▸ WHAT YOU WILL DO
From the data below, copy out every line in which the word "flags" occurs.

[Opening EXERCISE MATERIALS section]

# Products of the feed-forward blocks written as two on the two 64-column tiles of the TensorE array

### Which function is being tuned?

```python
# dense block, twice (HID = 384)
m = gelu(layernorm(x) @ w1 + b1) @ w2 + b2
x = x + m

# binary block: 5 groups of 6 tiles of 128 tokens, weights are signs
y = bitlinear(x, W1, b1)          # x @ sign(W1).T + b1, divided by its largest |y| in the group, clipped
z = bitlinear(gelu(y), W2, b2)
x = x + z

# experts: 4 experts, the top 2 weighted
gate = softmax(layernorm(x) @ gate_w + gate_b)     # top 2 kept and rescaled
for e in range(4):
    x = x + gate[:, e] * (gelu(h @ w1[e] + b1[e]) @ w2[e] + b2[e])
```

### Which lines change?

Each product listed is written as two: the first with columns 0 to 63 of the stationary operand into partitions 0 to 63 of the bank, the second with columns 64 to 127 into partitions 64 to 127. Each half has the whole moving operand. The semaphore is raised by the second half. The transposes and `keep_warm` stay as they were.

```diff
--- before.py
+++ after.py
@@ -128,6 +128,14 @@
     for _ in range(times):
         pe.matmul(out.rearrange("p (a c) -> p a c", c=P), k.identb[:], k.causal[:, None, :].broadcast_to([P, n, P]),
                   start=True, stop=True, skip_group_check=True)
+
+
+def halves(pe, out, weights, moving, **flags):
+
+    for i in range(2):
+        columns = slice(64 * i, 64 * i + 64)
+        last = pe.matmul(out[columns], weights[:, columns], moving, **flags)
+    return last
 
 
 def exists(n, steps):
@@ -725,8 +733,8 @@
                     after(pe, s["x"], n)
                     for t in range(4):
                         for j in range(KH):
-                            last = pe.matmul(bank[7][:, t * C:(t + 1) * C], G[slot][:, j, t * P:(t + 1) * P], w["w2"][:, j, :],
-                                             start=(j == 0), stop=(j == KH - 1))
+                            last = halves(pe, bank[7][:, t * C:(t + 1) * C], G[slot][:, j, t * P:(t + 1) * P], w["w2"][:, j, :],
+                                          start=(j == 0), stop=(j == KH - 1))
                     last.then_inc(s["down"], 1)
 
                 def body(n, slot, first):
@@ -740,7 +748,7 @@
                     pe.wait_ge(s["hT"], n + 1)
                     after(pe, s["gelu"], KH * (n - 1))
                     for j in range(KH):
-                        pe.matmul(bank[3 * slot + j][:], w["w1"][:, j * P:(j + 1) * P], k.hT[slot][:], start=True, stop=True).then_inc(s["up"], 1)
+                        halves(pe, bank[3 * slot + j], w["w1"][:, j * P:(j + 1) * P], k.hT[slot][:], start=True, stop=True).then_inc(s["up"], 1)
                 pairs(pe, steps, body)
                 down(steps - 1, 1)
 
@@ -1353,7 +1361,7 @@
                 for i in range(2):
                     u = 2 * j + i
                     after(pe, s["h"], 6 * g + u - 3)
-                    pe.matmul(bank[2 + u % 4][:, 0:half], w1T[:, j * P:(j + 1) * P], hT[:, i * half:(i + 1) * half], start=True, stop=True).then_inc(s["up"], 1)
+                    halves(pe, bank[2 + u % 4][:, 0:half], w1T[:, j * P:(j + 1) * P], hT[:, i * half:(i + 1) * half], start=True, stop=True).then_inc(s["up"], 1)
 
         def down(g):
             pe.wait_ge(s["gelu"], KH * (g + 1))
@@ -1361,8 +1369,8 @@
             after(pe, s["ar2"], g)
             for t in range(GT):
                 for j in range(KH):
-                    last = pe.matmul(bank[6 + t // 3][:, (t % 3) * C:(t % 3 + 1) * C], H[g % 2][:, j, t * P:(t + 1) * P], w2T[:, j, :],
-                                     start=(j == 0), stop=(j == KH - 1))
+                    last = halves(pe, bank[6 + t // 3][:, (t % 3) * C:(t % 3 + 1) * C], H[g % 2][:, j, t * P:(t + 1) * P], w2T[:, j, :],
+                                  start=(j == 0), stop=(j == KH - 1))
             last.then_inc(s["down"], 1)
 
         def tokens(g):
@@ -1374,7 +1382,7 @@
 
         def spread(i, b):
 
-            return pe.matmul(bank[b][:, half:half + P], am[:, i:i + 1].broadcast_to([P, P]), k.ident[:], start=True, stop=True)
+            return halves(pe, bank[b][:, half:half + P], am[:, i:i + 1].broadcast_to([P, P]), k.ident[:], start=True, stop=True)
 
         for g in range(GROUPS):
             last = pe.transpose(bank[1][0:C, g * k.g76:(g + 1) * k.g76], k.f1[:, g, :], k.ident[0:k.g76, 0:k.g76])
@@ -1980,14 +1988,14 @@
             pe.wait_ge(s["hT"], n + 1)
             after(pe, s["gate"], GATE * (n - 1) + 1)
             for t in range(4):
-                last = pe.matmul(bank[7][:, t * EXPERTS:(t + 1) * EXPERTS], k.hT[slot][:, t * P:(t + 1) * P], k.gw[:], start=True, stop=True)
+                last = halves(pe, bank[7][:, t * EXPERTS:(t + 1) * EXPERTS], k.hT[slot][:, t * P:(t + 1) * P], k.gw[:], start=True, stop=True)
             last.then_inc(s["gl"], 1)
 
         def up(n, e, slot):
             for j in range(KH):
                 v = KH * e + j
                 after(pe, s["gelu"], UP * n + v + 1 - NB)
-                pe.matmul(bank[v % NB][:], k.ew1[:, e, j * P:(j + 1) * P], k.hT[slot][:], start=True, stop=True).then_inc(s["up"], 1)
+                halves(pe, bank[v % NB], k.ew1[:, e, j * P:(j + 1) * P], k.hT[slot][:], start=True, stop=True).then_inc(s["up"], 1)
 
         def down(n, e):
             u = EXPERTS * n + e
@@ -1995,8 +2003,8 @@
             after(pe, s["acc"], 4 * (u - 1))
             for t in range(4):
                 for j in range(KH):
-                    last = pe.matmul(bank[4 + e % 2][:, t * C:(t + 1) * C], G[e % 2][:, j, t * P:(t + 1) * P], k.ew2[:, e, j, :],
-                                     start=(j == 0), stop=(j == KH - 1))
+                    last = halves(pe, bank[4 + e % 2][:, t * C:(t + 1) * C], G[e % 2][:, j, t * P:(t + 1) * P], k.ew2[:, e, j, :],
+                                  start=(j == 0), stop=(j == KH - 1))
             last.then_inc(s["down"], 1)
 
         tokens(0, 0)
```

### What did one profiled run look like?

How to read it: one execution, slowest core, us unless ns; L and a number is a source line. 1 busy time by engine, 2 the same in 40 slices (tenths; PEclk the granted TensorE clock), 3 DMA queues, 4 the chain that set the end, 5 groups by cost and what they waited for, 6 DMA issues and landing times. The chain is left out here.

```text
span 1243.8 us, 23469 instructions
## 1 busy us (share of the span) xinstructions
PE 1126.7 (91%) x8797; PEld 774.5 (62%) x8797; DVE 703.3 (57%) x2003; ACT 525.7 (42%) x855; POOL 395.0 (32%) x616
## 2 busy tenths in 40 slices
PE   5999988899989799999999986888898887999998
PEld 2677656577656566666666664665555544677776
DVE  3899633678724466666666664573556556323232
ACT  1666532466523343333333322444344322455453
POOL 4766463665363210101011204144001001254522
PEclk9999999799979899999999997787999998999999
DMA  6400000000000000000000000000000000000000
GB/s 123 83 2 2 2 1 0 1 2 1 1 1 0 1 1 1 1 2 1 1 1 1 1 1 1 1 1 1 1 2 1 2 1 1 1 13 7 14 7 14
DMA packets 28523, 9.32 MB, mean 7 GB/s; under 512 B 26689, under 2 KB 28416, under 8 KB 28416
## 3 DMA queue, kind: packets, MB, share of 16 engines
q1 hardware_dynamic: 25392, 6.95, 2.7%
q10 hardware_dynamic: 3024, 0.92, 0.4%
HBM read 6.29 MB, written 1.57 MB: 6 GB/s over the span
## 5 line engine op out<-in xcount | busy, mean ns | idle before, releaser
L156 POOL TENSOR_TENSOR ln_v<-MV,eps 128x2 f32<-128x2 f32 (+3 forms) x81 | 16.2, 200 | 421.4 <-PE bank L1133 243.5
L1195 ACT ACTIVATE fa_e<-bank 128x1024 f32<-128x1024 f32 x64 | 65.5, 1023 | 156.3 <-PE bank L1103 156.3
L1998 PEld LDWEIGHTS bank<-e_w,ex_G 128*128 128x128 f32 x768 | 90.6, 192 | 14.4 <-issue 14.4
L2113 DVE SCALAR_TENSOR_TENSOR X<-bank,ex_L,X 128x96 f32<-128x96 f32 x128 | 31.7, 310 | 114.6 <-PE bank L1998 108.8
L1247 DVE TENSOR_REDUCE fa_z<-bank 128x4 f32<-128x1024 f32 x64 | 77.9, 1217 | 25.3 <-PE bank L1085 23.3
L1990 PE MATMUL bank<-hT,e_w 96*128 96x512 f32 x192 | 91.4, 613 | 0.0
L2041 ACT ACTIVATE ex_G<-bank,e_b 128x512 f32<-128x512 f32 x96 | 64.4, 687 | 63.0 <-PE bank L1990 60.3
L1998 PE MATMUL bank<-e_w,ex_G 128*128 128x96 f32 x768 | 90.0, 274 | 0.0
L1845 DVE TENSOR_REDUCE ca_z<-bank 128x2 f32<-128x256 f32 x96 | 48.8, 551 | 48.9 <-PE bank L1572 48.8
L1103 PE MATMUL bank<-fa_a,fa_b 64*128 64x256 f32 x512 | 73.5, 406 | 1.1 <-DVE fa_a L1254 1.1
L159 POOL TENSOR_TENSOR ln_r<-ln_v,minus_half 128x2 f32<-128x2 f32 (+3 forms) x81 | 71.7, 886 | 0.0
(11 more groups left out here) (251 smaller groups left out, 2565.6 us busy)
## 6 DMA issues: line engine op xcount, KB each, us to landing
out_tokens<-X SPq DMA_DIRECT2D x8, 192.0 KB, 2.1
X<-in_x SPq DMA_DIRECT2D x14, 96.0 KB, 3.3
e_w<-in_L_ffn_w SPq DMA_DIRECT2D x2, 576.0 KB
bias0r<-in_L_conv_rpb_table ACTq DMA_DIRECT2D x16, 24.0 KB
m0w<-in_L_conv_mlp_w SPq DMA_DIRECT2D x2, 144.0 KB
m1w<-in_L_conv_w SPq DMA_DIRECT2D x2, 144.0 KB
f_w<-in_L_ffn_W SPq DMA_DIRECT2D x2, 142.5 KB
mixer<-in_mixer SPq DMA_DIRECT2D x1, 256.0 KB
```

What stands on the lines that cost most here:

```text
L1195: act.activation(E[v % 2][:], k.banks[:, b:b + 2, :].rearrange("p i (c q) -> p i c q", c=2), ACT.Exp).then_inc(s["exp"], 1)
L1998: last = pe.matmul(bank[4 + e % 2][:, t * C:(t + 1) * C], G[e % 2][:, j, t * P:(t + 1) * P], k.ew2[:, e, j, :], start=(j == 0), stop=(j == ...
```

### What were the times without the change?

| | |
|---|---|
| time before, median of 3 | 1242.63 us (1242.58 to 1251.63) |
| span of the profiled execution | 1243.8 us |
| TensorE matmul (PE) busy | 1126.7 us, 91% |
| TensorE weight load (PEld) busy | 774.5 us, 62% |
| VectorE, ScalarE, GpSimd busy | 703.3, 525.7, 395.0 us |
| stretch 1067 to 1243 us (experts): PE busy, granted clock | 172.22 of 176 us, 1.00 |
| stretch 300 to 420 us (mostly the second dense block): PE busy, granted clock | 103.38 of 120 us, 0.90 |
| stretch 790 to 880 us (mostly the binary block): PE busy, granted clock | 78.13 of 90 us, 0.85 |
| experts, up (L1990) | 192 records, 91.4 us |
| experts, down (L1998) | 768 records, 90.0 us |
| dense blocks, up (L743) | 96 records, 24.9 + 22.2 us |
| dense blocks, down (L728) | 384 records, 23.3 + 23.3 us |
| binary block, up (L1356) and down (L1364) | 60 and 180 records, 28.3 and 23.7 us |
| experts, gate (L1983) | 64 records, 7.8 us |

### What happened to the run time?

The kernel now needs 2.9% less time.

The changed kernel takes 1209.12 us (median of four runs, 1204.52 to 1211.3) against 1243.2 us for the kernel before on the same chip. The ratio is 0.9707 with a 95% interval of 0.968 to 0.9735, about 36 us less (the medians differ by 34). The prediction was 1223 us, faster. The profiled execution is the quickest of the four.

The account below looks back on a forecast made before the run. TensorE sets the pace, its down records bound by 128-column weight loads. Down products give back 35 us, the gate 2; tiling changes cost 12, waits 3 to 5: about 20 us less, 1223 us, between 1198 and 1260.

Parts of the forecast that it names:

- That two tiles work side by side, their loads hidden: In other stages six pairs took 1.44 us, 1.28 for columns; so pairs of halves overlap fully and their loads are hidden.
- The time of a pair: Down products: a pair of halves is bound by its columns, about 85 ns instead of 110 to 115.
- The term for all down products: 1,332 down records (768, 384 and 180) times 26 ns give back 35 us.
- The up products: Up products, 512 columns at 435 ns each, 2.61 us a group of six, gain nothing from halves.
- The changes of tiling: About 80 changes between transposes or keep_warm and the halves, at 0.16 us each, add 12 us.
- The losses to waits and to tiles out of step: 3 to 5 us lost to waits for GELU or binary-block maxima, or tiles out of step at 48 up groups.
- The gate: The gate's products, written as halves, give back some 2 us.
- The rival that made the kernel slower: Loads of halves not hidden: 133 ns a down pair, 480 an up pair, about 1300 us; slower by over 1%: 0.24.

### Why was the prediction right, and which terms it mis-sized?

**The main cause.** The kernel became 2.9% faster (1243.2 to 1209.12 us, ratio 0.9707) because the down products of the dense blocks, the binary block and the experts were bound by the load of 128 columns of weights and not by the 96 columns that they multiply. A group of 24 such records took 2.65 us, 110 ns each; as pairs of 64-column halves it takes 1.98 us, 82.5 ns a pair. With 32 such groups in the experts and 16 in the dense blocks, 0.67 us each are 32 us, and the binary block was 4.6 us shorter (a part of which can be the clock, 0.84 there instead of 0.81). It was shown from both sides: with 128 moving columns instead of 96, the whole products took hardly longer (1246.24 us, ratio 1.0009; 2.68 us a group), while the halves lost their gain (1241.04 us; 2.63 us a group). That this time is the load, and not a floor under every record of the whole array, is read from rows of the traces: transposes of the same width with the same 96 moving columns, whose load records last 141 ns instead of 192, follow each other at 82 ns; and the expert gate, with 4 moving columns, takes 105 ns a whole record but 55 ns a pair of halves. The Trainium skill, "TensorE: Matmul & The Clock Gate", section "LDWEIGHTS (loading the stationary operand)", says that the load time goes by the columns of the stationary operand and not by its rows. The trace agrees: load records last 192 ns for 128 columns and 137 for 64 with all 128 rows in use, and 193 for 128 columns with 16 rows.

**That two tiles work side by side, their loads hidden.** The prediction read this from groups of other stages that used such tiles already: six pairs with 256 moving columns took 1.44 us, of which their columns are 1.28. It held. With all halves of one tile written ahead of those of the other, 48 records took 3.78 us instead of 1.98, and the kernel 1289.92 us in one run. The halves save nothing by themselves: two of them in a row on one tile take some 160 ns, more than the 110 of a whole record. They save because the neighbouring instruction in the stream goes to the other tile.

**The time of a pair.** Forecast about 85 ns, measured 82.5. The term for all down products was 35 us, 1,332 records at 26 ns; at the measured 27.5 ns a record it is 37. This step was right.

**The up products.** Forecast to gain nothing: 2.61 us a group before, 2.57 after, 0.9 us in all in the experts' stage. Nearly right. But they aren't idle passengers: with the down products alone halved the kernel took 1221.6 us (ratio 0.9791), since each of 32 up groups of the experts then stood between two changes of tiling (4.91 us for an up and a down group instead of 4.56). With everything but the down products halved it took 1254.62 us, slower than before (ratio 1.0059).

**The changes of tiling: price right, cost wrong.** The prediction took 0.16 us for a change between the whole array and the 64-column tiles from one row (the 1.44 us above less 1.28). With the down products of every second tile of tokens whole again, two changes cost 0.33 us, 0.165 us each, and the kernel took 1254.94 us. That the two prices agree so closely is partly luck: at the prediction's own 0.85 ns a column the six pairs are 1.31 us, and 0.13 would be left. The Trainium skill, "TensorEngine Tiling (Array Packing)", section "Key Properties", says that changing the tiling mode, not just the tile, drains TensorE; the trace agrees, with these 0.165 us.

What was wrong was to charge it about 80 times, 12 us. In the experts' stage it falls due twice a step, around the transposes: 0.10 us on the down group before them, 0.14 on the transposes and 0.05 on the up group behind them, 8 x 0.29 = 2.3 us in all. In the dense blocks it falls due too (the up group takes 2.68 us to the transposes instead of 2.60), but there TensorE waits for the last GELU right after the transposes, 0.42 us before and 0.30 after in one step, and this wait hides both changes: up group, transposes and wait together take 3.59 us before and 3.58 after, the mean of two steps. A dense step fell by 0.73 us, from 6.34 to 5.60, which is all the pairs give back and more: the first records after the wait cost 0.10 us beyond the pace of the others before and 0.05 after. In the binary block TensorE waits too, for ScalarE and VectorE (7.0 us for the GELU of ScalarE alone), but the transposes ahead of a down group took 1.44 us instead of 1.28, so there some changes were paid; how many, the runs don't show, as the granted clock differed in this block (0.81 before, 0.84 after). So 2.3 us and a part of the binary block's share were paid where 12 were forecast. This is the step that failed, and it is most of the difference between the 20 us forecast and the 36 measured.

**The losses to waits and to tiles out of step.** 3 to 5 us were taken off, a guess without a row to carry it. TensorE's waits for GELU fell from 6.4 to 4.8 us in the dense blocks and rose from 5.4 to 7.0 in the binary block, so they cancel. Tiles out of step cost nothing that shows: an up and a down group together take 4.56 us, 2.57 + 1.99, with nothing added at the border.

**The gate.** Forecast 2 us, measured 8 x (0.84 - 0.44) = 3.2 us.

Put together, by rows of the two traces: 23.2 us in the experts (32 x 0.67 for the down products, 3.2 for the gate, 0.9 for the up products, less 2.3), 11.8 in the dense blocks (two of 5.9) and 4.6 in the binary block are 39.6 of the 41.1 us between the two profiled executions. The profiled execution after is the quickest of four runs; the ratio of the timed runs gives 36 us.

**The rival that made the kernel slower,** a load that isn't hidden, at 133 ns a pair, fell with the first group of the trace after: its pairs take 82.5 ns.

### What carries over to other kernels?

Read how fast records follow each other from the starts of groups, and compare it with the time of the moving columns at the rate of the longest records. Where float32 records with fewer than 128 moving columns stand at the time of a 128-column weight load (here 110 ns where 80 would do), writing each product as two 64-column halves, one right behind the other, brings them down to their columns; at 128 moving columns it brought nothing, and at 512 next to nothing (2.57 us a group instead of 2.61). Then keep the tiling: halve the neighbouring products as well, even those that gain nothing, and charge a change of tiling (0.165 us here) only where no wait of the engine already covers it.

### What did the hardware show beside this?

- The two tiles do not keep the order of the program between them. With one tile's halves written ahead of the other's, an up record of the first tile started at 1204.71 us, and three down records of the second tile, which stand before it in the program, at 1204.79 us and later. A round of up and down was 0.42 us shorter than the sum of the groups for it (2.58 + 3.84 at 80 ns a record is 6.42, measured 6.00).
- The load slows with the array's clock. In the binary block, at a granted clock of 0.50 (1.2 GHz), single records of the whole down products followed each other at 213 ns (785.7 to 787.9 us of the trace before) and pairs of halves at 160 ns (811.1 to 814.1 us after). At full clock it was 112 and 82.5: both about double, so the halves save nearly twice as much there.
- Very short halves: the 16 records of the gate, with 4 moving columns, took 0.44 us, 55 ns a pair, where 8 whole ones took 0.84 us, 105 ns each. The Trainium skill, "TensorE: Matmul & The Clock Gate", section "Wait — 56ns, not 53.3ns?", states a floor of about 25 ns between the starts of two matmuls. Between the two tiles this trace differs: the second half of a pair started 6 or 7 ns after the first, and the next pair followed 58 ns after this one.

[Closing EXERCISE MATERIALS section]

▸ RESPONSE
+def halves(pe, out, weights, moving, **flags):
+        last = pe.matmul(out[columns], weights[:, columns], moving, **flags)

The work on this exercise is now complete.